Department of Medical Biosciences/Physiological Chemistry, Umeå University, Umeå, Sweden.
Department of Medical Biosciences/Pathology, Umeå University, Umeå, Sweden.
PLoS One. 2023 Feb 14;18(2):e0281705. doi: 10.1371/journal.pone.0281705. eCollection 2023.

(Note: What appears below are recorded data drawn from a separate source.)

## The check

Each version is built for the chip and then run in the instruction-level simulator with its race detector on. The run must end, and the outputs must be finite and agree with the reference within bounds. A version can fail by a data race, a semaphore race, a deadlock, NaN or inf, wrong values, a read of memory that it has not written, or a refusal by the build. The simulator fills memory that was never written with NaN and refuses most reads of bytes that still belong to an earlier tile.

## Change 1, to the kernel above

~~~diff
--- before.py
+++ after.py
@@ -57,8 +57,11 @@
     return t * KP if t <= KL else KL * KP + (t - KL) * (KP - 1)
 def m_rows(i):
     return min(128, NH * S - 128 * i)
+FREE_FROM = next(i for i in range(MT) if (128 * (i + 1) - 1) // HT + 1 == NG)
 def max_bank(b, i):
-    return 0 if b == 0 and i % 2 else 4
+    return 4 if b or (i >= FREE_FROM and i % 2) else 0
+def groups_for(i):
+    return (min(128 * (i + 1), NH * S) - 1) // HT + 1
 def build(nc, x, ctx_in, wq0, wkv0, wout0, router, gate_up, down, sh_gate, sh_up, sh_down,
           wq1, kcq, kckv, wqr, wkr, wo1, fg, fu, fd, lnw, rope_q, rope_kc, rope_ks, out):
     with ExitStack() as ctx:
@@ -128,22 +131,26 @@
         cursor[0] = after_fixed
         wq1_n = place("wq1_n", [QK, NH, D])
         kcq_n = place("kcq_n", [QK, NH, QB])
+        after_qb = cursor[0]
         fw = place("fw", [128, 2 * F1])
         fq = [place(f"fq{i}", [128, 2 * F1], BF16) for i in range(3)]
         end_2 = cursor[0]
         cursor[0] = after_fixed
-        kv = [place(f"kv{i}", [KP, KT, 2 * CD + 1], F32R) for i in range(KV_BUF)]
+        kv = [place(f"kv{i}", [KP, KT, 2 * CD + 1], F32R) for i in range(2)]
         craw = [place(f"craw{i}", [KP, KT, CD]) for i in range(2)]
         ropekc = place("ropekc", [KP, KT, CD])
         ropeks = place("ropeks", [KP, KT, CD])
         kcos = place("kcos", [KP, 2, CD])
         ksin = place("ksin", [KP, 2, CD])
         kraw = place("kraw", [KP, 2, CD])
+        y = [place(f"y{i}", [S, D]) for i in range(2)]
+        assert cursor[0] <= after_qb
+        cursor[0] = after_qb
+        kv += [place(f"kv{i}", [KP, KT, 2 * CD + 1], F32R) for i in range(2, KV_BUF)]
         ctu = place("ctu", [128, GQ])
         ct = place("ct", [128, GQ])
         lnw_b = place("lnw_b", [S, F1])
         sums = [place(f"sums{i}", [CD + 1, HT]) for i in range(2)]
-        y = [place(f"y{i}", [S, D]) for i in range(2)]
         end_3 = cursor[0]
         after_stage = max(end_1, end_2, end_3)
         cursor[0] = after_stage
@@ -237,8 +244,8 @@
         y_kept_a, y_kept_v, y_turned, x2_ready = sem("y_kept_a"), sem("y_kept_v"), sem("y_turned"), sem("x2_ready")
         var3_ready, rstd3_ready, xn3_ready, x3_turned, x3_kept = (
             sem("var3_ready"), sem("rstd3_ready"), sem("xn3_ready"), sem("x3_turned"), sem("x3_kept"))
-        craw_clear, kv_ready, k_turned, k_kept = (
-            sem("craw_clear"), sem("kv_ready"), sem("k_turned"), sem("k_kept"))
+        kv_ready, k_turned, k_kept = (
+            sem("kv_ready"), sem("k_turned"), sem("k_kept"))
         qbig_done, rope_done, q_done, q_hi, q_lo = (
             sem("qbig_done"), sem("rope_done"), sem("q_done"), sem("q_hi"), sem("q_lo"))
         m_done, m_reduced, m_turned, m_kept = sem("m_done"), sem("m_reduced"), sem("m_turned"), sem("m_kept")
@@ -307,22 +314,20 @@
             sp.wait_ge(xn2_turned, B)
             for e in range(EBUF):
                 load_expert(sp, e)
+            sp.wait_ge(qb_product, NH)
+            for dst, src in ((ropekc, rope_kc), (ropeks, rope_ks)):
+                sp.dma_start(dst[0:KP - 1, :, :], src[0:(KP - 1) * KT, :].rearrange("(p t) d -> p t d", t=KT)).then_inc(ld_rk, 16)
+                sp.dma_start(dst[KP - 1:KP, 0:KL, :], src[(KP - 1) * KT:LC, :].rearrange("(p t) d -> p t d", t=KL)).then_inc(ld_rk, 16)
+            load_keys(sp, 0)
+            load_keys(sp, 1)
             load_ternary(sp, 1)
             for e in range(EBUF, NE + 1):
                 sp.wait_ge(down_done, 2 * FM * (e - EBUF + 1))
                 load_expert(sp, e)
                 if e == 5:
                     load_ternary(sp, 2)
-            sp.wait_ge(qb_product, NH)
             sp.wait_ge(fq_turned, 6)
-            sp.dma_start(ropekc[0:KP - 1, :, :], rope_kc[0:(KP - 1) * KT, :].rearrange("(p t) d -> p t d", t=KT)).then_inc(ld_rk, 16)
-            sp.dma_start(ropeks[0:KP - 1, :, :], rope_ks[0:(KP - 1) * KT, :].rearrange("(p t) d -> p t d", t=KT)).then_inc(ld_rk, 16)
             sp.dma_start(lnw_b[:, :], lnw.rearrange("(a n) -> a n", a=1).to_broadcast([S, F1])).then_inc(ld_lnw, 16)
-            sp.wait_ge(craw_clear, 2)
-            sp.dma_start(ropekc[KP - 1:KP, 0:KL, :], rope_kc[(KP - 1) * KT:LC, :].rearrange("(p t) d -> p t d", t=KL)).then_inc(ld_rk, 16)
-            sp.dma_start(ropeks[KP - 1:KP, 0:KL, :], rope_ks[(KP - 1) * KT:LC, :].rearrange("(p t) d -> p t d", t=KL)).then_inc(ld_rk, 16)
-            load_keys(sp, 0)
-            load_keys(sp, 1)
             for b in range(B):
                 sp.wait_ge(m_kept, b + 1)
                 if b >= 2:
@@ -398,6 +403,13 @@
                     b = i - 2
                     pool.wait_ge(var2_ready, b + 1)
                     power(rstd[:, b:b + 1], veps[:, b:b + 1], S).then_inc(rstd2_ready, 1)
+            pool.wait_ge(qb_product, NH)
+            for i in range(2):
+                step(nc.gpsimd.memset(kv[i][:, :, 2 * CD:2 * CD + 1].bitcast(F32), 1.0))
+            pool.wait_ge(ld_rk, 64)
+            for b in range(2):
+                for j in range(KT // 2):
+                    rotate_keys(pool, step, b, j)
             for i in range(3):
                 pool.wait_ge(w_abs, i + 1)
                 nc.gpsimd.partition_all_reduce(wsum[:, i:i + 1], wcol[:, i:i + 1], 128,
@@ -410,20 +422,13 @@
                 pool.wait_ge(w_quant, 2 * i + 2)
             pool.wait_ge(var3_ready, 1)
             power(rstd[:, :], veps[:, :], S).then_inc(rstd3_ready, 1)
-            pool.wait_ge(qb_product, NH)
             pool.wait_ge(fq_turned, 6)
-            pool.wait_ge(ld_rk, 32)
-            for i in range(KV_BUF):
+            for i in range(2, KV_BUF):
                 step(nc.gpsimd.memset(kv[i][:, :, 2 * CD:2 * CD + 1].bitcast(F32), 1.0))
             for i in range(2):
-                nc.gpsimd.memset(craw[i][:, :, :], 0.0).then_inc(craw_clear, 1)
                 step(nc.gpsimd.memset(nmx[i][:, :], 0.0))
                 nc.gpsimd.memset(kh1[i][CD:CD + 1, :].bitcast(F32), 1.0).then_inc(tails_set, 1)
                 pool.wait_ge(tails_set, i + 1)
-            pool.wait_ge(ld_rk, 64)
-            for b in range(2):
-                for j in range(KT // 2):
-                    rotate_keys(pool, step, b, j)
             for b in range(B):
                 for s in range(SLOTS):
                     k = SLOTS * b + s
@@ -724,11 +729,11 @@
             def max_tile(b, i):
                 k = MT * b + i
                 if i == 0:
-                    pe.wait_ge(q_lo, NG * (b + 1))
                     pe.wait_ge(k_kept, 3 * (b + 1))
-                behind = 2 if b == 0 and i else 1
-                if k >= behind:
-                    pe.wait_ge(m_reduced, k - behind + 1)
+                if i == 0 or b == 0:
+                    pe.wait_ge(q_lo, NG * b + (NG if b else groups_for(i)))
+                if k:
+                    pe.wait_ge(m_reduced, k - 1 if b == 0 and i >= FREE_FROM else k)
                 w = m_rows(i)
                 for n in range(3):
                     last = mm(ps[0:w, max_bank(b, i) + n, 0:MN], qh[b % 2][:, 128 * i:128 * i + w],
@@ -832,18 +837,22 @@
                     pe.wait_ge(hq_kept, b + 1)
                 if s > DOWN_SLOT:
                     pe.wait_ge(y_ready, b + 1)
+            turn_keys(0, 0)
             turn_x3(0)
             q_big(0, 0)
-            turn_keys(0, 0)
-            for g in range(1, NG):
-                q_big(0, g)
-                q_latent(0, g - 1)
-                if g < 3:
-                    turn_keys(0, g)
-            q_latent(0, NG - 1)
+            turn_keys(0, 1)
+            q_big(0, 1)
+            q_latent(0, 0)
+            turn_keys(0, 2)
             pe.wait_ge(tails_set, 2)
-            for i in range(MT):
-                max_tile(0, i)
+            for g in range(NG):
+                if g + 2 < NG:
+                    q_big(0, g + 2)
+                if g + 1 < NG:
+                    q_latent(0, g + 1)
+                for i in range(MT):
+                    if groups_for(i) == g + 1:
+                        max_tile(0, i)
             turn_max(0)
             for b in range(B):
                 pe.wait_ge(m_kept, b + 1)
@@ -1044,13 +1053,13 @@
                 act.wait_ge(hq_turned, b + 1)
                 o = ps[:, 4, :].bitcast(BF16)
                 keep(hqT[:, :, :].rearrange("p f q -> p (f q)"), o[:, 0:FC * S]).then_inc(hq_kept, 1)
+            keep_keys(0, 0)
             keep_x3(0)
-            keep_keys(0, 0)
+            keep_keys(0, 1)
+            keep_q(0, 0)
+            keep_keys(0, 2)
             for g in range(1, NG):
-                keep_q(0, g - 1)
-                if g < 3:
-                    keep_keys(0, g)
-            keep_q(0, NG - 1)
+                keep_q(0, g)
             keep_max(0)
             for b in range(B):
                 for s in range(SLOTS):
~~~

It is known that high-fat diet (HFD) and/or diabetes may influence substrate preferences and energy demands in the heart preceding diabetic cardiomyopathy. They may also induce structural glomerular changes causing diabetic nephropathy. PET/CT has been utilized to examine uptake of energy substrates, and to study metabolic changes or shifts before onset of metabolic disorders. However, conventional PET/CT scanning of organs with relatively low uptake, such as the kidney, in small animals in vivo may render technical difficulties. To address this issue, we developed a PET/CT ex vivo protocol with radiolabeled glucose and fatty acid analouges, [18F]FDG and [18F]FTHA,to study substrate uptake in mouse kidneys. We also aimed to detect a possible energy substrate shift before onset of diabetic nephropathy. The ex vivo protocol reduced interfering background as well as interindividual variances. We found increased uptake of [18F]FDG and [18F]FTHA in kidneys after HFD, compared to kidneys from young mice on standard chow. Levels of kidney triglycerides also increased on HFD. Lipoprotein lipase (LPL) activity, the enzyme responsible for release of fatty acids from circulating lipoproteins, is normally increased in postprandial mice kidneys. After long-term HFD, we found that LPL activity was suppressed, and could therefore not explain the increased levels of stored triglycerides. Suppressed LPL activity was associated with increased expression of angiopoietin-like protein4, an inhibitor of LPL. HFD did not alter the transcriptional control of some common glucose and fatty acid transporters that may mediate uptake of [18F]FDG and [18F]FTHA. Performing PET/CT ex vivo reduced interfering background and interindividual variances. Obesity and insulin resistance induced by HFD increased the uptake of [18F]FDG and [18F]FTHA and triglyceride accumulation in mouse kidneys. Increased levels of [18F]FDG and [18F]FTHA in obese insulin resistant mice could be used clinically as an indicator of poor metabolic control, and a complementary test for incipient diabetic nephropathy.
已知高脂肪饮食(HFD)和/或糖尿病可能会影响糖尿病心肌病发生前心脏的底物偏好和能量需求。它们还可能导致肾小球结构变化,从而导致糖尿病肾病。PET/CT 已被用于检查能量底物的摄取,并研究代谢紊乱发生前的代谢变化或转移。然而,在小动物体内对器官(如肾脏)进行相对摄取量低的常规 PET/CT 扫描可能会带来技术上的困难。为了解决这个问题,我们开发了一种使用放射性标记的葡萄糖和脂肪酸类似物 [18F]FDG 和 [18F]FTHA 的 PET/CT 离体方案,以研究小鼠肾脏中的底物摄取。我们还旨在检测糖尿病肾病发生前可能的能量底物转移。离体方案减少了干扰背景和个体间差异。我们发现,与标准饮食喂养的年轻小鼠的肾脏相比,高脂肪饮食后肾脏对 [18F]FDG 和 [18F]FTHA 的摄取增加。高脂肪饮食后,肾脏中的甘油三酯水平也增加。脂蛋白脂肪酶(LPL)的活性,即负责从循环脂蛋白中释放脂肪酸的酶,在餐后小鼠肾脏中通常会增加。经过长期高脂肪饮食后,我们发现 LPL 活性受到抑制,因此不能解释储存的甘油三酯水平增加的原因。LPL 活性的抑制与血管生成素样蛋白 4(LPL 的抑制剂)的表达增加有关。HFD 并未改变一些常见的葡萄糖和脂肪酸转运体的转录控制,这些转运体可能介导 [18F]FDG 和 [18F]FTHA 的摄取。进行 PET/CT 离体可减少干扰背景和个体间差异。HFD 引起的肥胖和胰岛素抵抗增加了 [18F]FDG 和 [18F]FTHA 的摄取以及小鼠肾脏中的甘油三酯积累。肥胖和胰岛素抵抗小鼠中 [18F]FDG 和 [18F]FTHA 水平的增加可在临床上用作代谢控制不良的指标,以及糖尿病肾病早期的补充检测。